Aux stocks disponibles viendront s’ajouter de nouvelles doses que l’Algérie devra recevoir du système onusien Covax. Ce qui pourrait poser un véritable problème, celui de la péremption des vaccins. En effet, des lots importés sont déjà arrivés à la date de péremption en novembre dernier, rappelle-t-on, de même que d’autres seront périmés en mars prochain, comme l’ont souligné des membres du Comité scientifiques de suivi de la pandémie de Covid-19 ainsi que le directeur général de l’Institut Pasteur d’Algérie.
«Nous allons voir les dates de péremption des vaccins que nous devons recevoir de Covax. Si l’échéance de la péremption est proche, nous ne pourrons pas l’accepter car nous avons déjà suffisamment de doses» pour le court terme, a fait savoir le ministre. Une occasion pour lui de réitérer son appel à la vaccination, réfutant «les dires qui font croire que le vaccin cause des décès et des effets secondaires graves», relevant que ces derniers sont légers et que les anti-Covid-19 évitent au malade de développer une forme grave de la maladie et se retrouver en réanimation. Le taux de vaccination national peine à se redresser en dépit des nombreuses campagnes menées à travers le territoire national. Un peu plus de 13 millions de personnes sont vaccinées, dont 6,27 millions ayant reçu les deux doses représentant 30,14% des 20 millions de personnes à vacciner pour atteindre l’immunité collective de 70%. Un taux que l’Algérie s’était fixé comme objectif à atteindre à la fin de 2021.
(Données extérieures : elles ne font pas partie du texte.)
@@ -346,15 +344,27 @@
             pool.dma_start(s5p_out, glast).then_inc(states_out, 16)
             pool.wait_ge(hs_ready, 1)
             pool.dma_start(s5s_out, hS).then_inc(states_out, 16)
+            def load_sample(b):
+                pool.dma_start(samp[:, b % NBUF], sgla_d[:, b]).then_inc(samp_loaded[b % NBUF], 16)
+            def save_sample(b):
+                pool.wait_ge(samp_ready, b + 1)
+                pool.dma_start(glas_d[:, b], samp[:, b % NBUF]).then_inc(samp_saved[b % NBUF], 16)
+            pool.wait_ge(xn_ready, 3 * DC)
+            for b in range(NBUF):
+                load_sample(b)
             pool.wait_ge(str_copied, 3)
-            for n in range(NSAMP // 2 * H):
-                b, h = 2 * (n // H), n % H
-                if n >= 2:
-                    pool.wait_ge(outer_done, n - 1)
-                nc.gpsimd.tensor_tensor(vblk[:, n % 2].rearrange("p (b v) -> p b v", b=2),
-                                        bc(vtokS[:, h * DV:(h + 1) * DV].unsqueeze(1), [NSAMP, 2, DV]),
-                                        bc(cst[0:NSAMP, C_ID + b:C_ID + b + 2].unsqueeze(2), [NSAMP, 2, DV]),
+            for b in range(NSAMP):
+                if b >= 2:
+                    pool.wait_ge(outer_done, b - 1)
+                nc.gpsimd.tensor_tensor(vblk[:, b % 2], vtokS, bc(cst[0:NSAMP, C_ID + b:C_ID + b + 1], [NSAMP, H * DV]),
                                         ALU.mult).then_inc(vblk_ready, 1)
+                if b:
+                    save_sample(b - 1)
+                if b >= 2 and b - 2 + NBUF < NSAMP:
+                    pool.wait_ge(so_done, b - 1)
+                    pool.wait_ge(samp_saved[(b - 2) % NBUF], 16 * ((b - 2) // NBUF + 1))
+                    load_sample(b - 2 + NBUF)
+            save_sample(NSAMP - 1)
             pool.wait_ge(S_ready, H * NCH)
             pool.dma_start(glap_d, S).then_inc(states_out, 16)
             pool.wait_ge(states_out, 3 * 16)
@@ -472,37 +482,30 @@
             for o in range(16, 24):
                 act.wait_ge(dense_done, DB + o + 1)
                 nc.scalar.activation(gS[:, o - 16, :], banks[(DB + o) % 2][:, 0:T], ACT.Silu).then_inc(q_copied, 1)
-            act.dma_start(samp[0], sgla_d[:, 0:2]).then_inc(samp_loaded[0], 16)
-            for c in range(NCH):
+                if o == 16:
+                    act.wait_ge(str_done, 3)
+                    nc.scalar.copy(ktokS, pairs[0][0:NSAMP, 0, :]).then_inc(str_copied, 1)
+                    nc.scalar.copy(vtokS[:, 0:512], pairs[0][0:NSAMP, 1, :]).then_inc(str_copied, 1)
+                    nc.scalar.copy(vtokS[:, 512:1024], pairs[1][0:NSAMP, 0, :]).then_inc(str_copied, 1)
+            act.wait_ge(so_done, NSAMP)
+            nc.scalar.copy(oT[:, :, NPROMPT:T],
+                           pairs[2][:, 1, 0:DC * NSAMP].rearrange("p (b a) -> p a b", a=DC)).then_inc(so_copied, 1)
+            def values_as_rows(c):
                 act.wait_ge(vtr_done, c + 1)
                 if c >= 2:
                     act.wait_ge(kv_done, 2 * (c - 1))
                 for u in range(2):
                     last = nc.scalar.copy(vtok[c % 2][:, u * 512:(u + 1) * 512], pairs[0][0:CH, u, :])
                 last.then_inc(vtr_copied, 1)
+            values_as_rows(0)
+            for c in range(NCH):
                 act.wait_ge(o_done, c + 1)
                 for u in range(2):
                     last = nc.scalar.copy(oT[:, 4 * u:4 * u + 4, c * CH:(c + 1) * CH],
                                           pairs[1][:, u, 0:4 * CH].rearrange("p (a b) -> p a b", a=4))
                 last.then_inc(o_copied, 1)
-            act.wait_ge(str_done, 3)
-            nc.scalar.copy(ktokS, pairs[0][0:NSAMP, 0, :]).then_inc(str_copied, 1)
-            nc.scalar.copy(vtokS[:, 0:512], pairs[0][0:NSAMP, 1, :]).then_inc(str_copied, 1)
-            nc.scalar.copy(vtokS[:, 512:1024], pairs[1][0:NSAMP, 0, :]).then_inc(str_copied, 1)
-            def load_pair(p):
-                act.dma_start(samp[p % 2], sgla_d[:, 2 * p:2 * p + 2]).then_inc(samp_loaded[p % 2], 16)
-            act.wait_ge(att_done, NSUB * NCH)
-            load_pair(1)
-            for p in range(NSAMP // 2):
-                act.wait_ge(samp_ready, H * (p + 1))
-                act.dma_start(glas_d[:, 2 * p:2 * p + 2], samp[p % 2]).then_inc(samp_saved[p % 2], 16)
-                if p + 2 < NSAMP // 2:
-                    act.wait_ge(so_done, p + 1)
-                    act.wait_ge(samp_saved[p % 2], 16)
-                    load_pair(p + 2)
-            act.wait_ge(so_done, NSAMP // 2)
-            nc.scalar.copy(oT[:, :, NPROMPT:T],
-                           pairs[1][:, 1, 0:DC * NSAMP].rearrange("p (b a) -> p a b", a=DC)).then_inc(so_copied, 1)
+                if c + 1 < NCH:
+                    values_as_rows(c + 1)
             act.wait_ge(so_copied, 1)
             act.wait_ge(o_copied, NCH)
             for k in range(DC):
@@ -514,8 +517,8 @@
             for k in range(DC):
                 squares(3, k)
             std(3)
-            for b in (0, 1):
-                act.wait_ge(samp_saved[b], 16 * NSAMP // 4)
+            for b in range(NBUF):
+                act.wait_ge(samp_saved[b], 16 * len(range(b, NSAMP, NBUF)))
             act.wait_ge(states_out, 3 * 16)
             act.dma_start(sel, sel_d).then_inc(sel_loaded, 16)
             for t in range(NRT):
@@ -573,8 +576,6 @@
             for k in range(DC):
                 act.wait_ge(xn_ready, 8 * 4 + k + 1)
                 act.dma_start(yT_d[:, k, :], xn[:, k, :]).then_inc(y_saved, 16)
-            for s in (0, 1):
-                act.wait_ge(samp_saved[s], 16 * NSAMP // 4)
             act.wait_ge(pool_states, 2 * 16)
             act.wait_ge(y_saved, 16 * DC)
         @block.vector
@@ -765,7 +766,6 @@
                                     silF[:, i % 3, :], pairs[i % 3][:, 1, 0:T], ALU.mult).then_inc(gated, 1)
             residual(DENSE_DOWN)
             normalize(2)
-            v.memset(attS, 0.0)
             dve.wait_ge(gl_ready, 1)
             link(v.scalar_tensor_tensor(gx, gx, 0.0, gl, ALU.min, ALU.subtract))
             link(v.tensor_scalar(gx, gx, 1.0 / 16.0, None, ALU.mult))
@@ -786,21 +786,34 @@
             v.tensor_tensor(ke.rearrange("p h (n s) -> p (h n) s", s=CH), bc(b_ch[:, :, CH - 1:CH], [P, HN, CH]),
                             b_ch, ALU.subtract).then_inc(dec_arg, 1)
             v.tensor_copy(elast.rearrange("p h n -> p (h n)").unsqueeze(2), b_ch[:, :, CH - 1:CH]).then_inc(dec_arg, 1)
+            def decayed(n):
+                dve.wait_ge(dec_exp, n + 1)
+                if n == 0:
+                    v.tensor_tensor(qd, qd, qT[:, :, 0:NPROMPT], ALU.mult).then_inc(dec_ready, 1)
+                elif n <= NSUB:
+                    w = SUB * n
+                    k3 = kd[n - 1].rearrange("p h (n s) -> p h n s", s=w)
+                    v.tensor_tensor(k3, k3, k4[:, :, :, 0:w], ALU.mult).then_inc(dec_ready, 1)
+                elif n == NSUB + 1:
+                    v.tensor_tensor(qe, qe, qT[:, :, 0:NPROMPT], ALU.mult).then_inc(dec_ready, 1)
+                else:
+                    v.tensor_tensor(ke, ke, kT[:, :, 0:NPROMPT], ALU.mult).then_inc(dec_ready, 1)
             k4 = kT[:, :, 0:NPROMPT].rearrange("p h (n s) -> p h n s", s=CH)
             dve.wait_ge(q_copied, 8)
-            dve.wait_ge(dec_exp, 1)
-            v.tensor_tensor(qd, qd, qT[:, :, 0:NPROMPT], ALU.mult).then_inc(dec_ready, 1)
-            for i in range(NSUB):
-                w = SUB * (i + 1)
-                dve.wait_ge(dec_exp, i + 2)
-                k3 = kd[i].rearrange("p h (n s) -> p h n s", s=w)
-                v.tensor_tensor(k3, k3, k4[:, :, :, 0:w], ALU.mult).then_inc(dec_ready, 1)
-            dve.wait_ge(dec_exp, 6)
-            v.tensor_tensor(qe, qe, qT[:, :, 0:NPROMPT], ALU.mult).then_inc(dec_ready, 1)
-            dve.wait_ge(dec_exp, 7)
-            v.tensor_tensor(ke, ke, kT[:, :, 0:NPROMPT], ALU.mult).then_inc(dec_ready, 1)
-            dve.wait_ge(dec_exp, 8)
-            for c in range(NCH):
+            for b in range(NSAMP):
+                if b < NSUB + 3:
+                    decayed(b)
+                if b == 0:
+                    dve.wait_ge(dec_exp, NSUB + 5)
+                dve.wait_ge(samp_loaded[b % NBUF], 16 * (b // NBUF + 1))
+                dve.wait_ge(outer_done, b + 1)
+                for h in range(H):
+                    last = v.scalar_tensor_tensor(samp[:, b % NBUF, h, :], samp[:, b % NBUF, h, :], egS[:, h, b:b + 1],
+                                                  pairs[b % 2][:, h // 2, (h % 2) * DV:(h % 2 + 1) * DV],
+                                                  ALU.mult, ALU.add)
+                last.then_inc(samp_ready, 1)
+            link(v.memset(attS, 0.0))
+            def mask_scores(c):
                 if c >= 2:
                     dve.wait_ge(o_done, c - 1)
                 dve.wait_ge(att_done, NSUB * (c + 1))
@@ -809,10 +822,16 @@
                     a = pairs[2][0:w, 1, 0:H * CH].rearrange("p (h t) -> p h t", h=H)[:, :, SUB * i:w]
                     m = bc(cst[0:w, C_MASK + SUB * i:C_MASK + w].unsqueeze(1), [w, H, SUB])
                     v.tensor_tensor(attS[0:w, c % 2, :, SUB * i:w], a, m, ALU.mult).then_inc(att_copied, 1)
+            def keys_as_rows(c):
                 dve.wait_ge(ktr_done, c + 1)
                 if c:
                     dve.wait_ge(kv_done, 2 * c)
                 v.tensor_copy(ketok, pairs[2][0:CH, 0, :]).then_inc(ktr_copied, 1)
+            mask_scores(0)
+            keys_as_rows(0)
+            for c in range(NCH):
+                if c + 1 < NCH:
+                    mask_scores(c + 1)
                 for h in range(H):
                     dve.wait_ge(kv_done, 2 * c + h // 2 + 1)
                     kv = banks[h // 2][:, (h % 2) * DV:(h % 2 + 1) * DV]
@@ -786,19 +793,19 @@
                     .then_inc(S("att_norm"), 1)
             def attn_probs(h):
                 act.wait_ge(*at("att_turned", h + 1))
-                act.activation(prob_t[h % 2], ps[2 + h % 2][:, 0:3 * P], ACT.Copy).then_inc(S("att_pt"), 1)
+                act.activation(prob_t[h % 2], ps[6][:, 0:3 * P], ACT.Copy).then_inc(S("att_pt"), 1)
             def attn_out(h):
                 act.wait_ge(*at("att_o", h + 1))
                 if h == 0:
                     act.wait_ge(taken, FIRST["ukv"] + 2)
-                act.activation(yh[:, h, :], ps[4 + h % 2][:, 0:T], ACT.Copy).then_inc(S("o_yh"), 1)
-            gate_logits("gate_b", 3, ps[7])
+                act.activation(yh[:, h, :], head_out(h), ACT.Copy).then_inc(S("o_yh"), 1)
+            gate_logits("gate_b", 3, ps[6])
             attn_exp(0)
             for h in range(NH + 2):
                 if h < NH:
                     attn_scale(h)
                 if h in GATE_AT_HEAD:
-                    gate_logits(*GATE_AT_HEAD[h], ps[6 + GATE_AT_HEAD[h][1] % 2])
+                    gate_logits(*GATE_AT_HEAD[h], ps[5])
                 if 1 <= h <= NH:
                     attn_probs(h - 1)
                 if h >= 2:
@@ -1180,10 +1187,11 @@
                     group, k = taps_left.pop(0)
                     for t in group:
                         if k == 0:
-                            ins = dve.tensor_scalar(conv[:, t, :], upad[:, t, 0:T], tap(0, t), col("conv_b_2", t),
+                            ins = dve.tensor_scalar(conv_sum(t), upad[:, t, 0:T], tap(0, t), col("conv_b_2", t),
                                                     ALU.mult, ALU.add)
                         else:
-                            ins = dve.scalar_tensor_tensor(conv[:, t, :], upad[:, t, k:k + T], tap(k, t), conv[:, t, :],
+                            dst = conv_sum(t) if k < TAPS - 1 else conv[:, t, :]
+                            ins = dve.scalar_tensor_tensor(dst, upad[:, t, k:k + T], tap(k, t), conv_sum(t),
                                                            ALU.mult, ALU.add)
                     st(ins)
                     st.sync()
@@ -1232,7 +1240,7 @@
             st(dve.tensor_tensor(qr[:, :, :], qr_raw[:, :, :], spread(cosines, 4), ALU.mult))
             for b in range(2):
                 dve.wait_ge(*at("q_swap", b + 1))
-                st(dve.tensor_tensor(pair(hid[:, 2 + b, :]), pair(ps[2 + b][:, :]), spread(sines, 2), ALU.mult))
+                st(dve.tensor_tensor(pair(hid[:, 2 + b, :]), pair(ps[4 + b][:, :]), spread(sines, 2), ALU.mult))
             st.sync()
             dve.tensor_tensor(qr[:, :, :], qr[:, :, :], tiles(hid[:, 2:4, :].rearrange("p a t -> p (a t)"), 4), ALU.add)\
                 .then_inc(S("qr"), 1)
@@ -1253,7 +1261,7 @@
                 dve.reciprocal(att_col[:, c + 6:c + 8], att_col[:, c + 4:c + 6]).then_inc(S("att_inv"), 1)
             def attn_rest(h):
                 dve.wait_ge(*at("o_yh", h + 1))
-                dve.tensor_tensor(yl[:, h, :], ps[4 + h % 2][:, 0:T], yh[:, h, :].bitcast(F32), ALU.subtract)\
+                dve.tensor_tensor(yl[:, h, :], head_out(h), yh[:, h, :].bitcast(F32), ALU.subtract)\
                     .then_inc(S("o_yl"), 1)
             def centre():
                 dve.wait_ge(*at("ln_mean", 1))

«Nous avons peut-être atteint la limite», selon Dr Bekkat Berkani
Avec une situation épidémique qui se stabilise, il devient encore plus difficile de convaincre les citoyens d’aller se faire injecter les anticoronavirus. «Pour convaincre les gens, il faut investir dans la communication. Aujourd’hui, il y a une résistance totale de la part de la population, car les citoyens se disent pourquoi ils iront se faire vacciner alors que la situation est meilleure. On en est là», a commenté le Dr Mohamed Bekkat Berkani, président du Conseil national de l’Ordre des médecins, contacté par «Reporters».
Il estime que «nous avons peut-être atteint la limite, car ceux qui ont voulu se faire vacciner l’ont fait». C’est ainsi qu’il est revenu sur le fait que «le pays n’a pas voulu contraindre les citoyens» à se faire injecter les anticoronavirus et leur a laissé le libre choix. Il a rappelé, dans ce sens, «le pass vaccinal institué en décembre dernier et dont on n’en a plus entendu parler», d’où, pour lui, c’est une sorte de «laxisme en fonction des événements, comme par exemple, lorsqu’il y a une accalmie, tout le monde lâche la bride».
Pour lui, «nous avons raté la marche au début de la vaccination, notamment en matière de communication. Il fallait faire pression. Il fallait aussi trouver des solutions obligataires, comme pour les fonctionnaires». A ce propos, il y a lieu de relever que les différentes campagnes au profit des secteurs de l’éducation nationale, de l’enseignement supérieur, sans oublier les travailleurs du secteur de la santé, n’ont pas donné le résultat escompté. La réticence est restée maîtresse. Selon le Dr Bekkat Berkani, «Il fallait que ces travailleurs et autres comprennent qu’ils devaient se faire vacciner, car s’ils ne le faisaient pas ils auraient eu des ennuis». Mais, a-t-il fait remarquer, «cela n’a pas été fait».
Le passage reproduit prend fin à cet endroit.